Leishmaniasis, a serious worldwide public health problem caused by intracellular protozoan parasites, was prevalent in 92 countries in 2018 with an estimated 700,000 to 1 million new annual infections (1, 2). It is a vector-borne disease with a wide range of symptoms, which is transmitted to humans by phlebotomine sand flies (3). There are different variants of this disease, the most common of which is the cutaneous form. Over 85% of new identified cutaneous leishmaniasis (CL) cases originated in Afghanistan, Algeria, Brazil, Colombia, Iran (Islamic Republic of), Pakistan, Peru, and the Syrian Arab Republic in 2018 (2, 4). Recently, the number of CL cases has significantly increased in the endemic countries (5). This increase is attributed to changes in both natural and human-made environments such as fast and unplanned urbanization, increase in agricultural development, large migrations, and deforestation (6, 7). CL causes psychological, social, and economic problems (8), and is a major public health challenge in the affected areas.
Iran is among the top six countries in the world with the highest annual rate of CL incidence (2, 4), with 50–250 cases per 100,000 individuals (9). CL, the second most prevalent arthropod-transmitted disease (10), is a complex public health problem and its distribution follows a spatial pattern in Iran (2, 4, 11). The Khorasan-Razavi province, located in northeastern Iran, has the highest prevalence of CL in the country (12, 13). Mashhad, the capital of Khorasan-Razavi province, is the second most populous city in Iran and is bordered by two neighboring CL-prevalant countries, Turkmenistan and Afghanistan. Moreover, Mashhad, one of the main CL endemic cities (14, 15), has different CL incidence rates across different geographical areas (16).

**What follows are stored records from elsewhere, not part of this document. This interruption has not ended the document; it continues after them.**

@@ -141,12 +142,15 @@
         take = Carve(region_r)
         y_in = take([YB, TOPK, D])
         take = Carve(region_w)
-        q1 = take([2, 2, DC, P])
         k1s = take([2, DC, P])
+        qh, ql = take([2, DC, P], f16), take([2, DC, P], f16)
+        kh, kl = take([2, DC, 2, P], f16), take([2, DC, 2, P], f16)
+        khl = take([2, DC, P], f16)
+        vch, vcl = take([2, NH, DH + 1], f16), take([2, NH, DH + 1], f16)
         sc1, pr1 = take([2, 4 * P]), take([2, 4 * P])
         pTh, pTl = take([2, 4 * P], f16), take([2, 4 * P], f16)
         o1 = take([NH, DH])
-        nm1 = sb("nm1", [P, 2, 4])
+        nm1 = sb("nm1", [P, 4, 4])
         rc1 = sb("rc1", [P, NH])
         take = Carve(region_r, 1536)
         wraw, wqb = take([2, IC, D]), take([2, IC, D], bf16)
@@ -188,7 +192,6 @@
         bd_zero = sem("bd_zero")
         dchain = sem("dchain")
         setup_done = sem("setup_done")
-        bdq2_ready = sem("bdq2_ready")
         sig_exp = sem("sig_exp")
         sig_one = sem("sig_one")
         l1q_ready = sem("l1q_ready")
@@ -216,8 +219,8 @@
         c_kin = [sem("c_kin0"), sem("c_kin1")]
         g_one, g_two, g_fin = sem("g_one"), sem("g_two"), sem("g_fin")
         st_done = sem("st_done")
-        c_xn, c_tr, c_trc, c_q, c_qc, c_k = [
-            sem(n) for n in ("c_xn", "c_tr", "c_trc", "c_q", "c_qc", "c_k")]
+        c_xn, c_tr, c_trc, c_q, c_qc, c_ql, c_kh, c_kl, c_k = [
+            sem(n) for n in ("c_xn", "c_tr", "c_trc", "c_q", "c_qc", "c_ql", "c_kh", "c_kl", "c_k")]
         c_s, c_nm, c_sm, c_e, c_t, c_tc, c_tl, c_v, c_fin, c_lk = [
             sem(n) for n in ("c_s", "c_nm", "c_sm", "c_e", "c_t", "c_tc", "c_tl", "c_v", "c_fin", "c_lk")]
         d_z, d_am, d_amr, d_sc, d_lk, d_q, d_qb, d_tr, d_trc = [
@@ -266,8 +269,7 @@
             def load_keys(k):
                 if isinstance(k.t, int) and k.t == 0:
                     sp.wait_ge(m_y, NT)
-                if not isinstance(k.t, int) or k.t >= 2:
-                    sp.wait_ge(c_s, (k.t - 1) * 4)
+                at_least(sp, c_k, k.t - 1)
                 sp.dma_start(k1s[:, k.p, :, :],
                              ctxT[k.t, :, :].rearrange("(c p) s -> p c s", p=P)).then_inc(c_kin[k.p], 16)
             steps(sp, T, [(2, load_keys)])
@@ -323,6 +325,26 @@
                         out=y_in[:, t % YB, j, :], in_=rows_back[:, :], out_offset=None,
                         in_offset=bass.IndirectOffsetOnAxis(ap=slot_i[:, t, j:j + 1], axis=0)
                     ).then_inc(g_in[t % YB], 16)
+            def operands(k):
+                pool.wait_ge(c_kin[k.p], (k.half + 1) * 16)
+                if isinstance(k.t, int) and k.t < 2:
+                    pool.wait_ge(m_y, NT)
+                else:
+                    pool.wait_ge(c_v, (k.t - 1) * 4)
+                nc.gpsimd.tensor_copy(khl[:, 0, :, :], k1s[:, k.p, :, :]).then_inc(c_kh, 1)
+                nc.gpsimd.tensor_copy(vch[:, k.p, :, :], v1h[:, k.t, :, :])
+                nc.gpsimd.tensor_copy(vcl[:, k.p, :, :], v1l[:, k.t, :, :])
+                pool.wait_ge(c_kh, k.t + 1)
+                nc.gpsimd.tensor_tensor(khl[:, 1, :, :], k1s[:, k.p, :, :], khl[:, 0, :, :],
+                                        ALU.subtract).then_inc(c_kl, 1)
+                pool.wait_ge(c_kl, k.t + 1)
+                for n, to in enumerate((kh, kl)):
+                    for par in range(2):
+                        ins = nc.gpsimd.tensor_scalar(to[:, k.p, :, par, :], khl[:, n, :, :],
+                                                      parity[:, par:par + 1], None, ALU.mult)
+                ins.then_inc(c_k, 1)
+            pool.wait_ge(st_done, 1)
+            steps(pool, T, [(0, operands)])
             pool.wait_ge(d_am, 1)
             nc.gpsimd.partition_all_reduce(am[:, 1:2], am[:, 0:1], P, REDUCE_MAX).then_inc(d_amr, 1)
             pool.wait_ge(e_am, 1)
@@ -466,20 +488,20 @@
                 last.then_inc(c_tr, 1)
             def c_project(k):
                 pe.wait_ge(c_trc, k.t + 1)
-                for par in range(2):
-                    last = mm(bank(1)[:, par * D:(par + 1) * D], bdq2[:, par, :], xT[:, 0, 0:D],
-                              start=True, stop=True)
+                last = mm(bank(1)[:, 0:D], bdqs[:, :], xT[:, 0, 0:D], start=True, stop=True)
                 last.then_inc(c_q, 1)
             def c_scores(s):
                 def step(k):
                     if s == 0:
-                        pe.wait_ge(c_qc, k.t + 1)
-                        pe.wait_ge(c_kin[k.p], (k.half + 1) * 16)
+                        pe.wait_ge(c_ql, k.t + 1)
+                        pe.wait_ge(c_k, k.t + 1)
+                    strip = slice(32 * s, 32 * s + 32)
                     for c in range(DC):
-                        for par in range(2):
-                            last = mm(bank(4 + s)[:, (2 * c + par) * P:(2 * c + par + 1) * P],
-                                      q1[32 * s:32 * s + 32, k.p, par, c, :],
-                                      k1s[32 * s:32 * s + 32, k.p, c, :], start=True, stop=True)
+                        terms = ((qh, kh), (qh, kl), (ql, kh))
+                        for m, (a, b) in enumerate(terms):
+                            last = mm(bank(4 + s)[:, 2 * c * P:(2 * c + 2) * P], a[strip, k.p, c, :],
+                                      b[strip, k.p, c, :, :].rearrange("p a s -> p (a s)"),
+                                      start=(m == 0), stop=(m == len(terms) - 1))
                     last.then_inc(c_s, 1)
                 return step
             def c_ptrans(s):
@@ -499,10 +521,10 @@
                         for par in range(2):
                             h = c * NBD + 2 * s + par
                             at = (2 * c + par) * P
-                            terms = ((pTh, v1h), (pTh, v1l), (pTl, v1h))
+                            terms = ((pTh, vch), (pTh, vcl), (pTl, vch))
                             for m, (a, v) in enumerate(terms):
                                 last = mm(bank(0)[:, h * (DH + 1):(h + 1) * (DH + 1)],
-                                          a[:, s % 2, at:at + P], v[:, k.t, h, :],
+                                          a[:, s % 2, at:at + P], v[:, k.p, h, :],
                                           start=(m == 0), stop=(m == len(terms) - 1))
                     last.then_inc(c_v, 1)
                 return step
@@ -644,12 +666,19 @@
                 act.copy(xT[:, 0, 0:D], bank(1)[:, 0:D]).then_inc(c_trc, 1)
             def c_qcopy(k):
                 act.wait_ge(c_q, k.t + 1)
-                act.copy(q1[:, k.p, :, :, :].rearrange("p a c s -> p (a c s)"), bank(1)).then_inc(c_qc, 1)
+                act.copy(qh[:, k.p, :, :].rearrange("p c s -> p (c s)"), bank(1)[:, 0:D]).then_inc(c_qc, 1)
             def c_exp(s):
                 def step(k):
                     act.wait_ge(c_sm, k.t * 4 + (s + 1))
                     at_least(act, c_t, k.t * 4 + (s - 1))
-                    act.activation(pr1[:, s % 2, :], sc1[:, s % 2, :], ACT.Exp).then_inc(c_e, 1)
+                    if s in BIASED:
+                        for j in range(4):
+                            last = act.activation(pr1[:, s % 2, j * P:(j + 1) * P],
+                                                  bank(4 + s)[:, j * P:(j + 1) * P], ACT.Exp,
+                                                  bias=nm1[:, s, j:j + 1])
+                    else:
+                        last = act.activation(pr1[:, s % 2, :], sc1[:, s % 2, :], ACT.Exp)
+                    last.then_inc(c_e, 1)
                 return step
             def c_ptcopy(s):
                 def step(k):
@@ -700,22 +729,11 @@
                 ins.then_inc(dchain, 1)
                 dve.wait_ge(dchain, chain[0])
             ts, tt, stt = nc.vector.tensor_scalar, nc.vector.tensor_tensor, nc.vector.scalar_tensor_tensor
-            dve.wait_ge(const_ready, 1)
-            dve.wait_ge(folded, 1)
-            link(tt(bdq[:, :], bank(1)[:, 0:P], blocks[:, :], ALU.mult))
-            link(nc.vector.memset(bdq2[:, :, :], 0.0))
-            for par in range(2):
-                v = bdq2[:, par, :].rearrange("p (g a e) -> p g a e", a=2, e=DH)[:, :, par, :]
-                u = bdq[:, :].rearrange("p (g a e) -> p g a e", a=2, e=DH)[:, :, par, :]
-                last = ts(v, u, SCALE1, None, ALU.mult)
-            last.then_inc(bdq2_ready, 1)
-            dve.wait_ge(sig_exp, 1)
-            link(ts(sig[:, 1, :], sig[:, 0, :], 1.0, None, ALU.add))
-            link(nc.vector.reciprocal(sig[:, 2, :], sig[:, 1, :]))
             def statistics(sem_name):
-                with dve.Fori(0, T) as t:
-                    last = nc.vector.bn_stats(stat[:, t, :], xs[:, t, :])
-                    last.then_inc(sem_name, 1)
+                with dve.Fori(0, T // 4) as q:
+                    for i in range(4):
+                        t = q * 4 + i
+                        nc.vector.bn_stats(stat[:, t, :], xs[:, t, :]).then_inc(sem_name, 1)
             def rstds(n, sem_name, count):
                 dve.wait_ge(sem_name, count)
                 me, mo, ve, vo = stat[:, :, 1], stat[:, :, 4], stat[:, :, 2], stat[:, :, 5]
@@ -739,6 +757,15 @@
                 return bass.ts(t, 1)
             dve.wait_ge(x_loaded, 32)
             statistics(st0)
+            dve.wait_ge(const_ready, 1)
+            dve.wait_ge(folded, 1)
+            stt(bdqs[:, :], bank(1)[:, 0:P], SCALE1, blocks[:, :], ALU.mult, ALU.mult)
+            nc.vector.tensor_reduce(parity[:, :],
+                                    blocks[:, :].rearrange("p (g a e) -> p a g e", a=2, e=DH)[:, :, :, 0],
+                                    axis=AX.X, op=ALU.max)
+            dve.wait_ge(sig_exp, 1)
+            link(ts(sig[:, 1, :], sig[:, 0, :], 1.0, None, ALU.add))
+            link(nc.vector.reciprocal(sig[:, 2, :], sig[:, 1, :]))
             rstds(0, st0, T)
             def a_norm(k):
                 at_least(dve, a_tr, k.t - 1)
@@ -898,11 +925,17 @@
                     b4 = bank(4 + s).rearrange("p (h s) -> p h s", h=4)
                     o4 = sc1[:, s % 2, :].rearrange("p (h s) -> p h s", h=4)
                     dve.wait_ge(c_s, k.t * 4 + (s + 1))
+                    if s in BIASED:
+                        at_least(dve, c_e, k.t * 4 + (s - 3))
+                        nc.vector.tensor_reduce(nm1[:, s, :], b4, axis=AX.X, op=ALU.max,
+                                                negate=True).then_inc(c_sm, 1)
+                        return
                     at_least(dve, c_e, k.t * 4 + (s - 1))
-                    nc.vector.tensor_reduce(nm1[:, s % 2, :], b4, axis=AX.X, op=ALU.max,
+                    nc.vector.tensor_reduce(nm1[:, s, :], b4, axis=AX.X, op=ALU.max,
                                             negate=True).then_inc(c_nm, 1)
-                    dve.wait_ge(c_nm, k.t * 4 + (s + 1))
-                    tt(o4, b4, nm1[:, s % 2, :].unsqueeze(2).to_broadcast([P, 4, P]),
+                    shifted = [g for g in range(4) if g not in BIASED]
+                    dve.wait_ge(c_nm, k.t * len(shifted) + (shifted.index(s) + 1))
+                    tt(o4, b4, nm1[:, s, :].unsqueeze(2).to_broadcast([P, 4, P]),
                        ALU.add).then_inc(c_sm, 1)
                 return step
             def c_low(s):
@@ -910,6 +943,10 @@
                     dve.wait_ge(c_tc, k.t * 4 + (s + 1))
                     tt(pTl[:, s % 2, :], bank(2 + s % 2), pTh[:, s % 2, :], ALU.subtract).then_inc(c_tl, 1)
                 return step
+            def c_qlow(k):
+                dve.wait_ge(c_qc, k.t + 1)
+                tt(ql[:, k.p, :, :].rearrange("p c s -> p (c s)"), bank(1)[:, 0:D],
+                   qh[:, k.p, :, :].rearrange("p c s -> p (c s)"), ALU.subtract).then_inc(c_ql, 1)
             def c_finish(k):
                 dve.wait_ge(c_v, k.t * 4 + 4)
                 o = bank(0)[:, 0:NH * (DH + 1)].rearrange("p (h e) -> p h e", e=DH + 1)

Identification of geographical distribution and spatio-temporal patterns of disease can help to implement effective preventive strategies. Geographic information system (GIS) has been previously applied to visualize the geographical distributions of disease and the spatial modelling of risk factors, and in particular environmental factors (17, 18). GIS is a powerful tool to gather and analyze spatial and non-spatial data regarding the epidemiology of disease and understanding its underlying ecology. Spatial and spatial-time analyses can provide insight into disease occurrence and guide potential tailored disease control interventions. As such, identifying high-risk areas can be useful to implement surveillance programs and come up with effective disease control strategies (19, 20). Because environmental factors can potentially impact the geographical distribution of leishmaniasis, using spatial analysis can foster valuable insight for health policymakers (21).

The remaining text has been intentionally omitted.